Monday, October 17, 2005

java NIO allocate vs allocateDirect

Java NIO (new IO) came up with JDK 1.4.

As of now there is only one book out there that deals with it :-
http://www.amazon.com/exec/obidos/tg/detail/-/0596002882/104-4162257-7590320?v=glance

I wanted to have a look at some of the new stuff, and looked at some material on the net.

Buffers are to pimitive types what collections are to Objects.

What interests me is that the new java nio ByteBuffer class has two ways to create a new ByteBuffer i.e the static methods allocate and allocateDirect.

As i understand allocateDirect, will allocate it directly in the OS memory space and not in the JVM space. It has the primary advantage of not using up too much JVM memory for large files or other hige primitive type data.

Here are the common method used for the code below:-
static void logTime(String seq){
System.out.println(seq + " : " + new Date(System.currentTimeMillis()));
}


static void showBufferProperties( Buffer buf,String name){

System.out.println( "Buffer Properties for " + name + "\n capacity=" + buf.capacity() + " limit=" + buf.limit() + " position=" + buf.position());

}



I tried out the following :-


logTime("1");
ByteBuffer buf5 = ByteBuffer.allocate(300000000);
logTime("1a");
for(int i = 0; i
buf5.putDouble(1.0/3.0).
putFloat((float)(1.0/6.0)).
putLong(Long.MAX_VALUE);
}
showBufferProperties(buf5,"buf5");
logTime("2");

And got this result.


1 : Mon Oct 17 10:20:19 BST 2005
java.lang.OutOfMemoryError
Exception in thread "main"



Then i tried this :-


logTime("3");
ByteBuffer buf6 = ByteBuffer.allocateDirect(300000000);
logTime("3a");
for(int i = 0; i
buf6.putDouble(1.0/3.0).
putFloat((float)(1.0/6.0)).
putLong(Long.MAX_VALUE);
}
showBufferProperties(buf6,"buf6");
logTime("4");


And got this result:-


3 : Mon Oct 17 10:22:53 BST 2005
3a : Mon Oct 17 10:23:00 BST 2005
Buffer Properties for buf6
capacity=300000000 limit=300000000 position=60000000
4 : Mon Oct 17 10:23:09 BST 2005




So clearly for huge files allocateDirect does work well as compared to allocate which give an out of memory error.


Here is what the java doc says :-


Direct vs. non-direct buffers


A byte buffer is either direct or non-direct.

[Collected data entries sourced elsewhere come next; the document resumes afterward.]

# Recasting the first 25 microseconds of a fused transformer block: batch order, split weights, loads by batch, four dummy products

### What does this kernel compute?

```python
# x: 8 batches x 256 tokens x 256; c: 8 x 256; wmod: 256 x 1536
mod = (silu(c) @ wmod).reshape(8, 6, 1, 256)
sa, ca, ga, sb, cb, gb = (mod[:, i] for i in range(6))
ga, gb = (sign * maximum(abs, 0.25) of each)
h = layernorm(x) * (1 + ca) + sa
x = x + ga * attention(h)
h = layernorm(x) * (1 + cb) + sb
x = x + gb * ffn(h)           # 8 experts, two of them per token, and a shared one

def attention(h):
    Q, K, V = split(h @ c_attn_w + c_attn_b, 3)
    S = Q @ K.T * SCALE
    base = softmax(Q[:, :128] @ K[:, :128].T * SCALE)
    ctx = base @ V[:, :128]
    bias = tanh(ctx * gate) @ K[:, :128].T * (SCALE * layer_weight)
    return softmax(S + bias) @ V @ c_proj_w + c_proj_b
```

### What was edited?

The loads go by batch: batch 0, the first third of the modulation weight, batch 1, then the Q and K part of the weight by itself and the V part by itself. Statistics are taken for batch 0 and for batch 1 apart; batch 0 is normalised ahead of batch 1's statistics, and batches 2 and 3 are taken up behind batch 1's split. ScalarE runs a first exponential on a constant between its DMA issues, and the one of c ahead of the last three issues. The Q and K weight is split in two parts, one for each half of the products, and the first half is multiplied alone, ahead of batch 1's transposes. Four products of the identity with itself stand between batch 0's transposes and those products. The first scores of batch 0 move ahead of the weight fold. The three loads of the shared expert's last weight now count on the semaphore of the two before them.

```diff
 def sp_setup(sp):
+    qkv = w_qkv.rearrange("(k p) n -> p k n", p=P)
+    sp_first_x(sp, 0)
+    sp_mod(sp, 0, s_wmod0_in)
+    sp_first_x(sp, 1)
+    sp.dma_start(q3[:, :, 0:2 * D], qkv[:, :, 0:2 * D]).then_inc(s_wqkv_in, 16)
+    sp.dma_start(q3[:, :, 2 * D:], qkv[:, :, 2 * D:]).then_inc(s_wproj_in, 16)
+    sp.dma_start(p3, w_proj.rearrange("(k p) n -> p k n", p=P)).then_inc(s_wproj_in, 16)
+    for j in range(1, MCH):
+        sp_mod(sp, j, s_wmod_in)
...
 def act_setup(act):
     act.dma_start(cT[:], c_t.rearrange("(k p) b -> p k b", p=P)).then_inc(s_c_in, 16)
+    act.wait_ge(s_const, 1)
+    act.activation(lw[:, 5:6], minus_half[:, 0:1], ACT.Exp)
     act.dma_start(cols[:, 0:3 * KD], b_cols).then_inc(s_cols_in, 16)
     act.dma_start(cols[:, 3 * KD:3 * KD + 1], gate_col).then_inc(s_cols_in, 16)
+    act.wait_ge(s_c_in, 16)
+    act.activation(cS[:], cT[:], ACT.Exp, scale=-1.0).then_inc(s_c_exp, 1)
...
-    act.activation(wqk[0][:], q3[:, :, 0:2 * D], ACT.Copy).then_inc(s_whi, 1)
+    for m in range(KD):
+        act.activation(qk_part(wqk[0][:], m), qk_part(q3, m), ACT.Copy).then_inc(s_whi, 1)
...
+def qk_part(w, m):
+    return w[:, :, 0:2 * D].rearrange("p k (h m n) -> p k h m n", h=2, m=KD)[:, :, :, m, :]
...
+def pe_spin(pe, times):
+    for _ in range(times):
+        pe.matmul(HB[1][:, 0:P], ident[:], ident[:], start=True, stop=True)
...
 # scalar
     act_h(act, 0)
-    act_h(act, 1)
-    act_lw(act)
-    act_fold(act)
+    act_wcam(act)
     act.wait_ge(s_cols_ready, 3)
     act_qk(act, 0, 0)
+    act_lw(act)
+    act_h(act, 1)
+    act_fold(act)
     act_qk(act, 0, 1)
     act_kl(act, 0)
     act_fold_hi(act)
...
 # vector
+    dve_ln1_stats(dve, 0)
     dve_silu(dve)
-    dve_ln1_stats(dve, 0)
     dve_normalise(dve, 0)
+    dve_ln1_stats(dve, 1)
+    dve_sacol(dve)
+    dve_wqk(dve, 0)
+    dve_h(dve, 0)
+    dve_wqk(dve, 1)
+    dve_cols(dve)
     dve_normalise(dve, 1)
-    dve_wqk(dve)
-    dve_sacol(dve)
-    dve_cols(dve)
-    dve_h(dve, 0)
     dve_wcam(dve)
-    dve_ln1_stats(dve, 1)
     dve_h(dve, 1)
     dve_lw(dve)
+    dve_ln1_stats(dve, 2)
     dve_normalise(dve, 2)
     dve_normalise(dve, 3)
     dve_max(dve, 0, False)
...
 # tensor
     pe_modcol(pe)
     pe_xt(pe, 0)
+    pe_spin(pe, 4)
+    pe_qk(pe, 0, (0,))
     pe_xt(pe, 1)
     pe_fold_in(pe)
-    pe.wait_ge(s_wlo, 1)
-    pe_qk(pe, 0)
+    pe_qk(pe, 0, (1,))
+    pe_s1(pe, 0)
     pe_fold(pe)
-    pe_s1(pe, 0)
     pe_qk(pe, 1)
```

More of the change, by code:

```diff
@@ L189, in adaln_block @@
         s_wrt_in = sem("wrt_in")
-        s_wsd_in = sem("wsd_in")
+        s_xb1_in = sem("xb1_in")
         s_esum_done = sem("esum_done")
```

Given a direct byte buffer, the Java virtual machine will make a best effort to perform native I/O operations directly upon it. That is, it will attempt to avoid copying the buffer's content to (or from) an intermediate buffer before (or after) each invocation of one of the underlying operating system's native I/O operations.
A direct byte buffer may be created by invoking the
allocateDirect factory method of this class. The buffers returned by this method typically have somewhat higher allocation and deallocation costs than non-direct buffers. It is therefore recommended that such buffers be used primarily for large, long-lived buffers that are subject to the underlying system's native
I/O operations.

A direct byte buffer may also be created by mapping a region of a file directly into memory. An implementation of the Java platform may optionally support the creation of direct byte buffers from native code via JNI. If an instance of one of these kinds of buffers refers to an inaccessible region of memory then an attempt to access that region will either return an arbitrary value, have no visible effect, or cause an unspecified exception to be thrown.

Whether a byte buffer is direct or non-direct may be determined by invoking its
isDirect method.


So it is as good as reading or writing to system memory directy using JNI and then wrapping it with java code. The additional advantage is it does not use the JVM memory space.



I can also see the advantage of using this if there are many smaller files all open at the same time for a application. It could use up the jvm heap space very fast. JVM is a heap space meant for objects. To use it up for reading or writing files would not be so good.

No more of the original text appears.